Example. Test method for growing single crystals of bismuth alloys with antimony. Into a half-loaded material, a horizontal container made of glass of the type “ZS-5 or Pyrex” with a length of 150-200 mm, an internal diameter of 15-18 mm, a wall thickness of 1.5-2 mm, having a drawn shank for seed with an inner diameter of 6-8 mm, a glass thickness of 0.8-1.2 mm, the seed is placed close to the grown material of the corresponding cross section and crystallographically perfect from the etched side with a length of 30-60 mm. After this, the ampoule is pumped out and sealed under vacuum. A heater is placed on the shank in the region of the molten portion of the seed and the portion of the seed is melted. Monitoring the volume of the molten seed portion is carried out visually. About 3 / 4-4 / 5 of the seed length is melted. Immediately after the molten part of the seed takes the shape of the bottom of the inner surface of the ampoule shank, the heater is turned off, and the melt crystallizes. Leakage of the melt under the solid part of the seed and spreading into the free part of the shank at the indicated seed sizes and the diameter of the ampoule shank does not occur due to the surface tension of the melt. Next, a radiator is mounted on the shank and the ampoule is installed in the device for zone recrystallization.

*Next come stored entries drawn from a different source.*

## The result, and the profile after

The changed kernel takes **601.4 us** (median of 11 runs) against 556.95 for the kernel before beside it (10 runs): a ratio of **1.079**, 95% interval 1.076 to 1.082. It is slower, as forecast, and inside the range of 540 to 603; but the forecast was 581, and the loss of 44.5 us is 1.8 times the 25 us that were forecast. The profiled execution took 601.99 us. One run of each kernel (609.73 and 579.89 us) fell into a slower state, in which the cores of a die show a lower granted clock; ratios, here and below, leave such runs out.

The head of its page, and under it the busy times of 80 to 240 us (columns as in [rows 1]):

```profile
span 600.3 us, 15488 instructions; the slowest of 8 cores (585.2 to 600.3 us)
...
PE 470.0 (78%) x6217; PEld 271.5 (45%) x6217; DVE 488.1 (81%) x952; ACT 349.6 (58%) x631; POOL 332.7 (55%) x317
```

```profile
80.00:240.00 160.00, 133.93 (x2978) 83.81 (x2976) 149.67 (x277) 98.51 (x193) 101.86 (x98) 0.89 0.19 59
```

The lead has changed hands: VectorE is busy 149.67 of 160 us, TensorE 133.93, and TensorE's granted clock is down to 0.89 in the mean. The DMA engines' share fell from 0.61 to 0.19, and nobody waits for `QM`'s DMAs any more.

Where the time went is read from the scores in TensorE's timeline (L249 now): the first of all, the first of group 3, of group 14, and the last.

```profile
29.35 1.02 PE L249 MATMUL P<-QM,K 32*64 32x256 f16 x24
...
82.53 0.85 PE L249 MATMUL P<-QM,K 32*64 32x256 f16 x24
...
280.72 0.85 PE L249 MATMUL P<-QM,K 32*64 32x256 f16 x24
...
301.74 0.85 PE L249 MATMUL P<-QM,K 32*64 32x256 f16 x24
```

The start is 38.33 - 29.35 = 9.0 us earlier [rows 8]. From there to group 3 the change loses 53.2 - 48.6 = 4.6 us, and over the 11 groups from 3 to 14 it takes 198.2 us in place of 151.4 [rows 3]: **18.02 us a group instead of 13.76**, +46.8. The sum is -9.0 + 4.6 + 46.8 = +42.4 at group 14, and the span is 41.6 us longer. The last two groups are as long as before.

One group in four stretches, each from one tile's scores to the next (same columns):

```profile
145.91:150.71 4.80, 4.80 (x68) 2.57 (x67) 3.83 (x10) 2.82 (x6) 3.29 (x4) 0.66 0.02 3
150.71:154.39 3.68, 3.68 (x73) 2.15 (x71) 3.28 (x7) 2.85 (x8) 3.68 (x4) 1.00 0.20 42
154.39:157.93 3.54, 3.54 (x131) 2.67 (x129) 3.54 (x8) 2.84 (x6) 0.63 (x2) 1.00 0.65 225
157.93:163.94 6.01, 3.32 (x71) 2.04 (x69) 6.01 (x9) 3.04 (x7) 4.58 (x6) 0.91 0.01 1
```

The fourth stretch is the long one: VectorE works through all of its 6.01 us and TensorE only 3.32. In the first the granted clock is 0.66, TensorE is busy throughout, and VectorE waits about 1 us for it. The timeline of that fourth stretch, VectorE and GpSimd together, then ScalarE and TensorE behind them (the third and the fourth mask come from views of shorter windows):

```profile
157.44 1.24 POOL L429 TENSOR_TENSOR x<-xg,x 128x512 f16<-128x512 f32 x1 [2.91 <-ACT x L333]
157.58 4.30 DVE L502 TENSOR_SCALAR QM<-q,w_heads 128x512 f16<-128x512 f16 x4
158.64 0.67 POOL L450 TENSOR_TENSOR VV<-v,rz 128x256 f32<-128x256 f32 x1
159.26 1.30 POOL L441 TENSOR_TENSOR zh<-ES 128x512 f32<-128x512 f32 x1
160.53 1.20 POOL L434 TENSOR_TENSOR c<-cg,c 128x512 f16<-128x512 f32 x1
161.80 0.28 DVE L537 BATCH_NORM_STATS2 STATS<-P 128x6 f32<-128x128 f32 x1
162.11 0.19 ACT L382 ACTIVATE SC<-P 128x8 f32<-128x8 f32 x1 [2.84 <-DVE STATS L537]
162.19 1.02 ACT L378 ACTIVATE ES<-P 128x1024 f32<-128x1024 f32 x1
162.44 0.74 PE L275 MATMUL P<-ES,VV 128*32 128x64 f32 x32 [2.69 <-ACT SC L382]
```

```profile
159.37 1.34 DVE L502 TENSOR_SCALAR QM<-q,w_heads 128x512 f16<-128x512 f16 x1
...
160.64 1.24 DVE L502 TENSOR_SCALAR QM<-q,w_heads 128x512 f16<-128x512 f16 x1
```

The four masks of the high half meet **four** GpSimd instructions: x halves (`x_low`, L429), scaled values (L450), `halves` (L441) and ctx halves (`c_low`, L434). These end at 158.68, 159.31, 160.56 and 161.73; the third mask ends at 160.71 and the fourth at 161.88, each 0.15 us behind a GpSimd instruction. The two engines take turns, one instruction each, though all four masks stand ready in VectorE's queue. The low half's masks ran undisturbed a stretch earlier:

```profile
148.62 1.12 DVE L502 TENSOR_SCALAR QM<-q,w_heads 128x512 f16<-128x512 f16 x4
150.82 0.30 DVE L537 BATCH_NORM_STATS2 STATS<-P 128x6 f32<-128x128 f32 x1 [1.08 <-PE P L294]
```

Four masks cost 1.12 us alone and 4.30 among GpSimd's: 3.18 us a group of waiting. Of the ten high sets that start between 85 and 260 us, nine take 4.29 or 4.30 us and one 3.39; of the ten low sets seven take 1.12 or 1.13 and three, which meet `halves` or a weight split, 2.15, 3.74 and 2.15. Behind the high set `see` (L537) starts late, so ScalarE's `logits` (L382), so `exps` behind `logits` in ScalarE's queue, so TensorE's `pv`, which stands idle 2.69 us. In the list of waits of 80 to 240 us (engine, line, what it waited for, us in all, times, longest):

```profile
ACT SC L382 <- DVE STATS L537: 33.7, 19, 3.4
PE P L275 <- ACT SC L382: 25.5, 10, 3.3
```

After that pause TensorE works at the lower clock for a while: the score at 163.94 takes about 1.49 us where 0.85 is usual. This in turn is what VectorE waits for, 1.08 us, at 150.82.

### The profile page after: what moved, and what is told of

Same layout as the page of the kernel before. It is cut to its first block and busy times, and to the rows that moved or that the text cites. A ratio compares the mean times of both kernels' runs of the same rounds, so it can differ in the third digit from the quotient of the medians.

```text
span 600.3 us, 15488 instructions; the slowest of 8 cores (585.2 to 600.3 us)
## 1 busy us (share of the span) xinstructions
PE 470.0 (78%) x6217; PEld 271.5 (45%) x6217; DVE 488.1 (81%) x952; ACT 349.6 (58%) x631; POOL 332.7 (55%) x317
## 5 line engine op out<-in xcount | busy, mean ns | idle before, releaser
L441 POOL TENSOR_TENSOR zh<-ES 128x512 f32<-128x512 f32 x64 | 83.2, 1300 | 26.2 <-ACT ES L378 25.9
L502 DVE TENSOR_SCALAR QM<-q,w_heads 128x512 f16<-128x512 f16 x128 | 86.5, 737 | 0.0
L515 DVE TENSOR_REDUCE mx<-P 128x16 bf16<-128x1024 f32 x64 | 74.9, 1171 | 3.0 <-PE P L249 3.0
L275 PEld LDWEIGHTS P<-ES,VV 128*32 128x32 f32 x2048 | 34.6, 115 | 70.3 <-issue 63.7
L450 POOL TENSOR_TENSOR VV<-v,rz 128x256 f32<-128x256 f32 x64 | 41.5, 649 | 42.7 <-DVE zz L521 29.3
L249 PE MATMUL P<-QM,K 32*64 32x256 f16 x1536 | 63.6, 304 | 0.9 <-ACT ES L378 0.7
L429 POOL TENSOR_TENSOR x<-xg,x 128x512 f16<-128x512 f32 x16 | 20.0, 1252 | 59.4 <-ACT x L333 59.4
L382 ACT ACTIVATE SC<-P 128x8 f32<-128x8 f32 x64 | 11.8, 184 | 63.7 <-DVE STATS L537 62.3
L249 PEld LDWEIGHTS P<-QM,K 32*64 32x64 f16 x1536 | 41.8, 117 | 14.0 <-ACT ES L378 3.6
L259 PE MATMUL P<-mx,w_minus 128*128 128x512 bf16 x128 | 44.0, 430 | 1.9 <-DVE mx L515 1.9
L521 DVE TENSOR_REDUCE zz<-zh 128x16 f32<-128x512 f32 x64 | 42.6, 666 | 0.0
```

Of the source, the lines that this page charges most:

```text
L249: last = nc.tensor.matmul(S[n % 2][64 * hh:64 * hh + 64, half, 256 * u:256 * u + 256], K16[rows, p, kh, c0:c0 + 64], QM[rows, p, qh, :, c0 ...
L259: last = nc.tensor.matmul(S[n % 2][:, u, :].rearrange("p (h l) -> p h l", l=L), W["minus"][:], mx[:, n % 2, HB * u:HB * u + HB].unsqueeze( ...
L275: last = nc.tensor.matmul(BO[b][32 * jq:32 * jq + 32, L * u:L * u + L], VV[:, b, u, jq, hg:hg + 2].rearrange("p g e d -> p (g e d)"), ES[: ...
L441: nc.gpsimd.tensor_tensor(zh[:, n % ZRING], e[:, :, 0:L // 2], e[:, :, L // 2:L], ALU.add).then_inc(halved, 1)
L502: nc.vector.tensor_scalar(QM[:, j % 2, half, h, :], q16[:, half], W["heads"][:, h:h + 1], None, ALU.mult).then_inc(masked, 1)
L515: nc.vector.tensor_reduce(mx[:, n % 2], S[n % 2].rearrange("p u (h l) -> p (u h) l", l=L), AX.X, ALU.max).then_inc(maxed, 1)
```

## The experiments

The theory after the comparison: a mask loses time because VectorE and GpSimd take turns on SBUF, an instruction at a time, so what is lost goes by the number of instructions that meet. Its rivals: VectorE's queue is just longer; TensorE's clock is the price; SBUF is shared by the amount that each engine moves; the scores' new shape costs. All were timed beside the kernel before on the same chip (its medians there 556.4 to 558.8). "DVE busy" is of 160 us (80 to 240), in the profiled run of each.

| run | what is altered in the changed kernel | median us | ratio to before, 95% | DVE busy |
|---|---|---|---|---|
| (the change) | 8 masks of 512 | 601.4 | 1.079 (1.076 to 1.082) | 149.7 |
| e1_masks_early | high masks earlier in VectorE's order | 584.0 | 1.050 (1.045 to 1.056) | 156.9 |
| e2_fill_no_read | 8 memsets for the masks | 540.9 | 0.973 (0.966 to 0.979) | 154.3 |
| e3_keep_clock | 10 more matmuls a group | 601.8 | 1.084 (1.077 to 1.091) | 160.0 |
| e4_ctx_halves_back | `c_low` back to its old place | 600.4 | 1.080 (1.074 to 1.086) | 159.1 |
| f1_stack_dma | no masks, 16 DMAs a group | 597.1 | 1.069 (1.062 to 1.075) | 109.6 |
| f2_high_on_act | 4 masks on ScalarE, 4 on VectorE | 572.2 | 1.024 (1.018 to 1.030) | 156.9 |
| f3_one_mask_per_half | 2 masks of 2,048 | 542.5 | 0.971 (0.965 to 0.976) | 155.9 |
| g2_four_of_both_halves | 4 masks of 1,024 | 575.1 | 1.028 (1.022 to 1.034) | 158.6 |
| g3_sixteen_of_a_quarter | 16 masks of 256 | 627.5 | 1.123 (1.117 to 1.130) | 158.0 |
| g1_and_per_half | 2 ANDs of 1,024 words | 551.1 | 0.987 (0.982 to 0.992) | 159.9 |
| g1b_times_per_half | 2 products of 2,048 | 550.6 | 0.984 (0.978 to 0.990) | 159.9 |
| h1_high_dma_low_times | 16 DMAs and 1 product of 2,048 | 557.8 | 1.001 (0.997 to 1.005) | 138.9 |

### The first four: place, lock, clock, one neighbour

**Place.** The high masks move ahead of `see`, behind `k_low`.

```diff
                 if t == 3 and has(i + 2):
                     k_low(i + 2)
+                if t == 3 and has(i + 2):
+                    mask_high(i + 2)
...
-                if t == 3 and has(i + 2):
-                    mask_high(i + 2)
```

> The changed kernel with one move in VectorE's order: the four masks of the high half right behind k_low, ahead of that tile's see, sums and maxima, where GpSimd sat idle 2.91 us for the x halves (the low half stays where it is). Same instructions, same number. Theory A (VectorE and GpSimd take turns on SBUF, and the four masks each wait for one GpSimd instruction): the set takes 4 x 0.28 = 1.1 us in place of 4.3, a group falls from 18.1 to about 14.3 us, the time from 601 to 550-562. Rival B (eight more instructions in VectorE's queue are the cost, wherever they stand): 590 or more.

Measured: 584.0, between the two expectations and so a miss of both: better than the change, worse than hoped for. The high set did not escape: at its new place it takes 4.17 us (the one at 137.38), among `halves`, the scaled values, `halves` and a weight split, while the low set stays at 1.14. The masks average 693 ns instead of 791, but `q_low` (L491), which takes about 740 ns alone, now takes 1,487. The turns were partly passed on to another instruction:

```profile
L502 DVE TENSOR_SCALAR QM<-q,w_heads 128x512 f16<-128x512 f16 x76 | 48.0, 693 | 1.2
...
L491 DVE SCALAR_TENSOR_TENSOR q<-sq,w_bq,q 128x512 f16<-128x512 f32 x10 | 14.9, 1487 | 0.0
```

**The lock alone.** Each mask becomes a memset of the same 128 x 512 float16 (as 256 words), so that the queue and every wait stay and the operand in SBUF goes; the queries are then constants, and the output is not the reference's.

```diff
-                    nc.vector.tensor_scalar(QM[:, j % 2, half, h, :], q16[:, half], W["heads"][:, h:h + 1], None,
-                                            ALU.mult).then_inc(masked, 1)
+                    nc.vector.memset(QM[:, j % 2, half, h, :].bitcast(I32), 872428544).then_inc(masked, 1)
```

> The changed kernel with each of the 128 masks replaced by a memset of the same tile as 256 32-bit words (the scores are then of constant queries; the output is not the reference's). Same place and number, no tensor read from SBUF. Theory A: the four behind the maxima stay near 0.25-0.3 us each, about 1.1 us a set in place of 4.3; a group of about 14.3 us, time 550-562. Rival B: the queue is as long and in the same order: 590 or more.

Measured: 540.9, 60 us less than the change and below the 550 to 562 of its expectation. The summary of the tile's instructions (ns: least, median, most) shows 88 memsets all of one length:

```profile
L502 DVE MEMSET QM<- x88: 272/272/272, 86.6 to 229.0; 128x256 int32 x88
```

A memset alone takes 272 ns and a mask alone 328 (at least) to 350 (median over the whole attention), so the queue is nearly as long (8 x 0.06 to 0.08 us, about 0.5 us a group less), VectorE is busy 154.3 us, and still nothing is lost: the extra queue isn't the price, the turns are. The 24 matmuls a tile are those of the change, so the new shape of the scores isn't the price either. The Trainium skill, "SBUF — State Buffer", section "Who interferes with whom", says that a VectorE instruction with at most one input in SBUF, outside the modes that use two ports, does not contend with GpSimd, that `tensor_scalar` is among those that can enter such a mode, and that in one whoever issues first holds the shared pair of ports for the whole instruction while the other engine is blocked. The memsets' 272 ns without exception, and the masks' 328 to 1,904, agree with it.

The proposed method allows a relatively simple and reliable fixation of the seed inside the evacuated container and provides good thermal contact with the radiator hung on the container in the seed region, which in turn ensures the stability of the heat outflow along the crystallization line of the material and allows to increase the output of single-crystal ingots by the method of horizontal recrystallization to almost 100 %

Claims (1)

A method of attaching a seed when growing single crystals by directional crystallization from a melt in a horizontal glass evacuated container, characterized in that the majority of the seed is melted from the side opposite to the location of the seed, and the melt is crystallized in contact with the walls of the container.